First processor 570 and second processor 580 may be coupled to a chipset 590 via P-P interconnects 552 and 554, respectively. As shown in FIG. 4, chipset 590 includes P-P interfaces 594 and 598 and an interface 592 to couple chipset 590 with a high performance graphics engine 538 via a bus 539. In turn, chipset 590 may be coupled to a first bus 516 via an interface 596. Various input/output (I/O) devices 514 may be coupled to first bus 516, along with a bus bridge 518 which couples first bus 516 to a second bus 520. Various devices may be coupled to second bus 520 including, for example, a keyboard/mouse 522, communication devices 526 and a data storage unit 528 which may include code 530, in one embodiment. Further, an audio I/O 524 may be coupled to second bus 520.

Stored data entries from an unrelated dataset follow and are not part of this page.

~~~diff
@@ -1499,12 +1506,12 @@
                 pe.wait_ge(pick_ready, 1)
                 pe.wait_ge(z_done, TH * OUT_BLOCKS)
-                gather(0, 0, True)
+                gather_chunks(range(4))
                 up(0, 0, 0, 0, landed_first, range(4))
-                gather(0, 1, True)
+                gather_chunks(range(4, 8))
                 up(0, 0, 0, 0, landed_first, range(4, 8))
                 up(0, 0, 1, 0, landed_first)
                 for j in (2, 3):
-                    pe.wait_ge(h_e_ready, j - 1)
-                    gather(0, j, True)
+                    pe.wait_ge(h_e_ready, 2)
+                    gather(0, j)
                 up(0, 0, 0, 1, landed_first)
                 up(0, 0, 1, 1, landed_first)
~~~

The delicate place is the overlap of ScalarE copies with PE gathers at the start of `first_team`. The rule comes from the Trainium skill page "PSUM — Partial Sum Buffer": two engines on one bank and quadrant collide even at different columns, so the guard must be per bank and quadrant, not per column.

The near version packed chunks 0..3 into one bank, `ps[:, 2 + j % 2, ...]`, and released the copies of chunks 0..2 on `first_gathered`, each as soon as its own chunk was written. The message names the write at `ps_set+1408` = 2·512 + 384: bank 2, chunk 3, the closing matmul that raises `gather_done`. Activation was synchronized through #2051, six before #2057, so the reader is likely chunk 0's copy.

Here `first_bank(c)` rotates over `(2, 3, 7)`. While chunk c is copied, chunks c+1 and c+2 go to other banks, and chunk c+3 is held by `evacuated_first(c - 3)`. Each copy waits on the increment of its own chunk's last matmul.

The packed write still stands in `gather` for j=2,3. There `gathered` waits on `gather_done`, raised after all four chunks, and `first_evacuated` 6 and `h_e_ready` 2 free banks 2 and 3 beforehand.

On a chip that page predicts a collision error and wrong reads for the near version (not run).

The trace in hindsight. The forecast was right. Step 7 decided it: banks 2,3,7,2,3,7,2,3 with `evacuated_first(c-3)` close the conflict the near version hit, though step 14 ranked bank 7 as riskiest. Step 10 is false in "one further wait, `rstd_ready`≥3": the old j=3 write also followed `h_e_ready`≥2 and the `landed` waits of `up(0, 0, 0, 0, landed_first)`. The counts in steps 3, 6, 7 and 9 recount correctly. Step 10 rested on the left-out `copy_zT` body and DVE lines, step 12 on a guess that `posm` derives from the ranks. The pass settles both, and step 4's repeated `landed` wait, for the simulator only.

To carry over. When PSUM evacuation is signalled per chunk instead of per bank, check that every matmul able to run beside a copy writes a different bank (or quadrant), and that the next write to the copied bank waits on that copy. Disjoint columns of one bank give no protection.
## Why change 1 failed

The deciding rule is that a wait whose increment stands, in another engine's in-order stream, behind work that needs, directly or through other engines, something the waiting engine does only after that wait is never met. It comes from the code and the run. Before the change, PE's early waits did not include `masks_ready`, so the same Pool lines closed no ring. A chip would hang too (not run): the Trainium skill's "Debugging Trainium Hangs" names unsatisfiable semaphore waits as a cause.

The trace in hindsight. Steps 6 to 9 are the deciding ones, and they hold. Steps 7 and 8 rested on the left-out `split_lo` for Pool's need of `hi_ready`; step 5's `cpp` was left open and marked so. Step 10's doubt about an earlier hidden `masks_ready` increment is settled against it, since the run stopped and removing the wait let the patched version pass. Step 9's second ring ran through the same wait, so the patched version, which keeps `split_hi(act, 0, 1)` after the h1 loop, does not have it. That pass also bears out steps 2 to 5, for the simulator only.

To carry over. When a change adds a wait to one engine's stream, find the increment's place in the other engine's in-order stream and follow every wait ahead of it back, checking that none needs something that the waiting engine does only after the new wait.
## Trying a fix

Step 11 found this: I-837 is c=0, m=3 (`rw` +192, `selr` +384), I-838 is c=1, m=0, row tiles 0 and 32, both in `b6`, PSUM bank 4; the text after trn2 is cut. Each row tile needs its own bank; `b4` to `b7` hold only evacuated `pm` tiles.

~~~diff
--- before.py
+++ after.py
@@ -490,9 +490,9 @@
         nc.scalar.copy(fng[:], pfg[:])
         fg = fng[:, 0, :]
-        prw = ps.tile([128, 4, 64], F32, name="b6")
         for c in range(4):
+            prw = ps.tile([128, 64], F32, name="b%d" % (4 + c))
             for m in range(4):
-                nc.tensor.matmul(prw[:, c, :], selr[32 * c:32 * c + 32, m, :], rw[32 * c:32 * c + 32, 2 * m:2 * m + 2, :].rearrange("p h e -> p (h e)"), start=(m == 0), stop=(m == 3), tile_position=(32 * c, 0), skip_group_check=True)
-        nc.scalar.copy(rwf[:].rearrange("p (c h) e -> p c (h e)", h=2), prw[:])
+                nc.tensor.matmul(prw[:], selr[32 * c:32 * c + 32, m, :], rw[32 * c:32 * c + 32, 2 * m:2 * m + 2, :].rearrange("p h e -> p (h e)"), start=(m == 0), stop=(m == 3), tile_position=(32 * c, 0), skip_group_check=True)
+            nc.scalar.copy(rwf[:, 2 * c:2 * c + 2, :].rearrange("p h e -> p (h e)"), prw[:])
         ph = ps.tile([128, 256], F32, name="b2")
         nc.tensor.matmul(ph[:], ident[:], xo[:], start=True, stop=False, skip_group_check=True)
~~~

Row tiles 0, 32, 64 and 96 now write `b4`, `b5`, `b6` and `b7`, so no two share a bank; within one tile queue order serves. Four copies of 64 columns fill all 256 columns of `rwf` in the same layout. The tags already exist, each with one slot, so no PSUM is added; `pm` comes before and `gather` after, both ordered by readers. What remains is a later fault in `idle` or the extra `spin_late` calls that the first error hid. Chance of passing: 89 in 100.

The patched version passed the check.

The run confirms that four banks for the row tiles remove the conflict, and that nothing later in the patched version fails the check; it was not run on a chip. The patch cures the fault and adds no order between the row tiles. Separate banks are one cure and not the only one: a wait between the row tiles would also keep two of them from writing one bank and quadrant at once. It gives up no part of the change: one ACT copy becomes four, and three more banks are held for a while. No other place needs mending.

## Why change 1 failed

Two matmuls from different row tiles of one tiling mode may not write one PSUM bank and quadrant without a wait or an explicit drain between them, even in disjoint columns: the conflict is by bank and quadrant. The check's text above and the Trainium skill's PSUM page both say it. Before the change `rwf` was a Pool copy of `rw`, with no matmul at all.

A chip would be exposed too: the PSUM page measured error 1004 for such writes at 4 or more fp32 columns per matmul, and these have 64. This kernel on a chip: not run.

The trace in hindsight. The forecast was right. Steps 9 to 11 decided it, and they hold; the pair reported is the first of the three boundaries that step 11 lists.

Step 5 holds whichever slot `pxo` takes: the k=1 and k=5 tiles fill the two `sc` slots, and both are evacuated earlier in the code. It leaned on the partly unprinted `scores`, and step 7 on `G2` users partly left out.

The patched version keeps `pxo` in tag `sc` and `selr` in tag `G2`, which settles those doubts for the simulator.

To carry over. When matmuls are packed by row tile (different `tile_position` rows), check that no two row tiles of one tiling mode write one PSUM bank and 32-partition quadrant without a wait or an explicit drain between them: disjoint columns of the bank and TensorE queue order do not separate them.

Embodiments may be implemented in code and may be stored on a storage medium having stored thereon instructions which can be used to program a system to perform the instructions. The storage medium may include, but is not limited to, any type of disk including floppy disks, optical disks, compact disk read-only memories (CD-ROMs), compact disk rewritables (CD-RWs), and magneto-optical disks, semiconductor devices such as read-only memories (ROMs), random access memories (RAMs) such as dynamic random access memories (DRAMs), static random access memories (SRAMs), erasable programmable read-only memories (EPROMs), flash memories, electrically erasable programmable read-only memories (EEPROMs), magnetic or optical cards, or any other type of media suitable for storing electronic instructions.
While the present invention has been described with respect to a limited number of embodiments, those skilled in the art will appreciate numerous modifications and variations therefrom. It is intended that the appended claims cover all such modifications and variations as fall within the true spirit and scope of this present invention.